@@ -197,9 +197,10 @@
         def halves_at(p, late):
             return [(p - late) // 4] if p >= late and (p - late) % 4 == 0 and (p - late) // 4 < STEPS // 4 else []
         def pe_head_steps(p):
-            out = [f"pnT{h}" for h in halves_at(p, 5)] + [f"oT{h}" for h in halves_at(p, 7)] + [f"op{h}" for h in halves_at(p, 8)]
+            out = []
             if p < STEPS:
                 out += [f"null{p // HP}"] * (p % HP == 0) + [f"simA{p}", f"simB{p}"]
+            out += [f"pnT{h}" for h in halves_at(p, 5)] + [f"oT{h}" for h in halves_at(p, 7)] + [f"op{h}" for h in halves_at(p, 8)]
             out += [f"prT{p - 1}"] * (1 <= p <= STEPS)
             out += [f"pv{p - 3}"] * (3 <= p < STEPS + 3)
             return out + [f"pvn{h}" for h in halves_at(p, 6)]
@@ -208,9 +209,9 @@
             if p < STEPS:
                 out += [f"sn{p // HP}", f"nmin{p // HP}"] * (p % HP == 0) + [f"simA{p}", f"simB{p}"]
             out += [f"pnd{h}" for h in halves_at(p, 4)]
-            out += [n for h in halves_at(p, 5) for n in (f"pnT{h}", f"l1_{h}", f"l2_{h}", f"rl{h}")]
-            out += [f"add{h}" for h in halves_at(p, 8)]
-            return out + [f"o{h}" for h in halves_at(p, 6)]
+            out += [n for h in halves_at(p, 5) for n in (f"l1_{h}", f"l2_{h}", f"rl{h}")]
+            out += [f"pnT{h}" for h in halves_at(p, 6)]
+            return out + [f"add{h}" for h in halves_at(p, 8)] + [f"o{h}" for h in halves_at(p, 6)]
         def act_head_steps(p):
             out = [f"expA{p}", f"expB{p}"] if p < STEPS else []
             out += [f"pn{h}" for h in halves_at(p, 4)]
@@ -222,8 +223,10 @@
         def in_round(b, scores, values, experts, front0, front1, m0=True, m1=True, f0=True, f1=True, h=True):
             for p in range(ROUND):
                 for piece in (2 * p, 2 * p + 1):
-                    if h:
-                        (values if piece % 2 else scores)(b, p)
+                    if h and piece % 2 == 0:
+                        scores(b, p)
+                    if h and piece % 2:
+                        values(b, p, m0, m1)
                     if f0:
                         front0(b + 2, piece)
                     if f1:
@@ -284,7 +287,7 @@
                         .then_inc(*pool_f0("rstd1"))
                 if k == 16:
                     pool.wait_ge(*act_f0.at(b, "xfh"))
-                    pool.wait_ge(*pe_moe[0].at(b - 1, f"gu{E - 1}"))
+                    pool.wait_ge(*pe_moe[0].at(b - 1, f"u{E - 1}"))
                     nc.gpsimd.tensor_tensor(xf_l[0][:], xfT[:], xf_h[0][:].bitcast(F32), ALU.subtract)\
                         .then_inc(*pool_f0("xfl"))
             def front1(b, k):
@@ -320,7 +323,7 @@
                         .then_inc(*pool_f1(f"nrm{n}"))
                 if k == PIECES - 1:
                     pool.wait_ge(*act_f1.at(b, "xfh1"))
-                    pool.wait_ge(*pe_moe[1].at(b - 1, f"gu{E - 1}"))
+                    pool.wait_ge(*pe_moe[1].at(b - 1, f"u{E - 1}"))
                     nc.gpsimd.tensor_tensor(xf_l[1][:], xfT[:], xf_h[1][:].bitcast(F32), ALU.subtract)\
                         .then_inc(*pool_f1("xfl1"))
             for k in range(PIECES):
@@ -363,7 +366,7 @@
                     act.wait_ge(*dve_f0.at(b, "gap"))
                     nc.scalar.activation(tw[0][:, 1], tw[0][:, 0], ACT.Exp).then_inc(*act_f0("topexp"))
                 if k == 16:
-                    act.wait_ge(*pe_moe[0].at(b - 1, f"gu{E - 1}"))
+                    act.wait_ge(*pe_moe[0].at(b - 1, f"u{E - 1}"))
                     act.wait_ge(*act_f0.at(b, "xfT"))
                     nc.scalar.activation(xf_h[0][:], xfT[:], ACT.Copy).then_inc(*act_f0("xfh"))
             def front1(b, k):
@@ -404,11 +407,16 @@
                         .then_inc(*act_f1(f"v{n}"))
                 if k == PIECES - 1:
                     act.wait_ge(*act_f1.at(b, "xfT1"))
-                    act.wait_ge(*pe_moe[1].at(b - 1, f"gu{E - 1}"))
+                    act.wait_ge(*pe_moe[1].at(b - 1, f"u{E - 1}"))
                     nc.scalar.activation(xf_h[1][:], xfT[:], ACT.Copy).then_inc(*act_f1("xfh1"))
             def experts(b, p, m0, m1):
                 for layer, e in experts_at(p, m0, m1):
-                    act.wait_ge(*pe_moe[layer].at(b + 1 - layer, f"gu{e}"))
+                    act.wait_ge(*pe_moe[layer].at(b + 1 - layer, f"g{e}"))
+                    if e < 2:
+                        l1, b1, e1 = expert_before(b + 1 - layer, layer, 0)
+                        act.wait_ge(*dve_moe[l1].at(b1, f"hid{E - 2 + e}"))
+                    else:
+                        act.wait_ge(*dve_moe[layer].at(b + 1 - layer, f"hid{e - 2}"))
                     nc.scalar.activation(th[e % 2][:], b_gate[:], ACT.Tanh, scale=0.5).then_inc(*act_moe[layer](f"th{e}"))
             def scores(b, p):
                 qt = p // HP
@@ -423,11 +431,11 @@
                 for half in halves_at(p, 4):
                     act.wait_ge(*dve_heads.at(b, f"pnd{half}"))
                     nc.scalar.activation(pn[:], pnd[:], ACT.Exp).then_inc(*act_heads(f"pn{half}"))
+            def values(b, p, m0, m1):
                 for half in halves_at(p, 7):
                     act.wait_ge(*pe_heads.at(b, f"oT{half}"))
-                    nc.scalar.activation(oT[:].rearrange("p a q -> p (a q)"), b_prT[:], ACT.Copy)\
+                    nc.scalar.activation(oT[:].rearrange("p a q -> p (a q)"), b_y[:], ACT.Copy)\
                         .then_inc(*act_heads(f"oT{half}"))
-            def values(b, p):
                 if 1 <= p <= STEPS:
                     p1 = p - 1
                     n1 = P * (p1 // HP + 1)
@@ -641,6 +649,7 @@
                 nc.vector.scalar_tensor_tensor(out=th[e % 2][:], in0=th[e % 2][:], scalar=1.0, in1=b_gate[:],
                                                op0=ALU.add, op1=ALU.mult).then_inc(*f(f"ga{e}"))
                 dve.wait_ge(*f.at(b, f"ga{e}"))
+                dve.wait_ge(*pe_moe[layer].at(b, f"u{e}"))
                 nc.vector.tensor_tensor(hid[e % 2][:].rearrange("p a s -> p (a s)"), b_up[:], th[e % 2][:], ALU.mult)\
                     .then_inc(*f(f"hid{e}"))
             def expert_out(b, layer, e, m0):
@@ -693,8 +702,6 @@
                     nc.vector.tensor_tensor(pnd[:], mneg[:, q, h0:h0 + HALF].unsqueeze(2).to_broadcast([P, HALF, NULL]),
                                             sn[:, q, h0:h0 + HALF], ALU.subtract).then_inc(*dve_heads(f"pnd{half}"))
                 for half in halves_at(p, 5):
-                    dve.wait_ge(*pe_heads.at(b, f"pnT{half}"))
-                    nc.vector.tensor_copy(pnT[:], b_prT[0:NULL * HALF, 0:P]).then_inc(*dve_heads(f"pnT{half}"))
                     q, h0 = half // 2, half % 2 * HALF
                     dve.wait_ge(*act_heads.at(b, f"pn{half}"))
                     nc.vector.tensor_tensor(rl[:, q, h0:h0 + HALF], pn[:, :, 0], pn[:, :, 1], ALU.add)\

++++++++++++++++++++

### Exercise
Go through the listing, find each line with the word "late", and copy it.

### Written response
         def halves_at(p, late):
             return [(p - late) // 4] if p >= late and (p - late) % 4 == 0 and (p - late) // 4 < STEPS // 4 else []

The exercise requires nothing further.